» **Work item**
Would you transcribe word for word every line from the one containing "row_b, row_c, row_d" to the end of the data, both ends included, and leave out the rest?
━━━━━━━━━━
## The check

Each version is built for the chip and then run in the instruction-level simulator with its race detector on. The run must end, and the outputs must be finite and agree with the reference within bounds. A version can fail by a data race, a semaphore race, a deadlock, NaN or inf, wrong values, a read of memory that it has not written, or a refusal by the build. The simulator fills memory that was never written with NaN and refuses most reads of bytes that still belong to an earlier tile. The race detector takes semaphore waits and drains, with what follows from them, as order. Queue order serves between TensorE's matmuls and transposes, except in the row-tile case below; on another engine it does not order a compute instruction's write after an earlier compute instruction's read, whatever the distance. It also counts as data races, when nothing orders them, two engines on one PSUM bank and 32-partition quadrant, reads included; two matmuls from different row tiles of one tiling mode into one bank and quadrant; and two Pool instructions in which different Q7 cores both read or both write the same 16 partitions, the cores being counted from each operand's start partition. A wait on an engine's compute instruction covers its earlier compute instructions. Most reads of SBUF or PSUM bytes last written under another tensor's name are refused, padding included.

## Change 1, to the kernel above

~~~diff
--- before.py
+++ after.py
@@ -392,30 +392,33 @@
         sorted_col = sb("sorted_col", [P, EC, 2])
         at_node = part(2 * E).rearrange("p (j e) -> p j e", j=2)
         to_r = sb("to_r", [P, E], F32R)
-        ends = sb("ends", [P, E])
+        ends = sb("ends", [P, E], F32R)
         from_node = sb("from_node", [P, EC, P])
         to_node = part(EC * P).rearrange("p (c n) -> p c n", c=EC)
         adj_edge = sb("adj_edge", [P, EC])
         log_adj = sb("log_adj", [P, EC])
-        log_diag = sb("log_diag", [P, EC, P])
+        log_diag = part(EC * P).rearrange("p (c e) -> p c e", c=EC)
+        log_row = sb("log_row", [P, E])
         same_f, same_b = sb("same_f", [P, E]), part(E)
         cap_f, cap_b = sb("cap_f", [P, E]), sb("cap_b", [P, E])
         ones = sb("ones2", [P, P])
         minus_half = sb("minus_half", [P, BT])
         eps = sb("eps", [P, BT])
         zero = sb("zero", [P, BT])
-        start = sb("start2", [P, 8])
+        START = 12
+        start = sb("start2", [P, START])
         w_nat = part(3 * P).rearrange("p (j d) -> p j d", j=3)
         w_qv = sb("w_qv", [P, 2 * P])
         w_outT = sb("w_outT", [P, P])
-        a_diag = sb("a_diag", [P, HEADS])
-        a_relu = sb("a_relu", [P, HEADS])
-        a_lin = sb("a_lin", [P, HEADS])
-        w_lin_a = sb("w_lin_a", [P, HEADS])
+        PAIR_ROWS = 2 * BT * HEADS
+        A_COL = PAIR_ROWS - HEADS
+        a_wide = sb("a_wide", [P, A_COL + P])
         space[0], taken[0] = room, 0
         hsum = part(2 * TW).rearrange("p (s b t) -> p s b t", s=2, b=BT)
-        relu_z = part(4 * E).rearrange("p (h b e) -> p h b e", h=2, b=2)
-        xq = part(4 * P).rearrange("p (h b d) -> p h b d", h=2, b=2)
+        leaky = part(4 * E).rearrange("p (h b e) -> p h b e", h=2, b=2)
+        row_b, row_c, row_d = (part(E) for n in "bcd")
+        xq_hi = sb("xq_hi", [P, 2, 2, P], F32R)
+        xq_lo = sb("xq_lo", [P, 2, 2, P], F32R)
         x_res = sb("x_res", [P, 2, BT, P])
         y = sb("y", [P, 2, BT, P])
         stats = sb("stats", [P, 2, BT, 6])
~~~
━━━━━━━━━━
» **Answer to this problem**
+        row_b, row_c, row_d = (part(E) for n in "bcd")
+        xq_hi = sb("xq_hi", [P, 2, 2, P], F32R)
+        xq_lo = sb("xq_lo", [P, 2, 2, P], F32R)
         x_res = sb("x_res", [P, 2, BT, P])
         y = sb("y", [P, 2, BT, P])
         stats = sb("stats", [P, 2, BT, 6])
~~~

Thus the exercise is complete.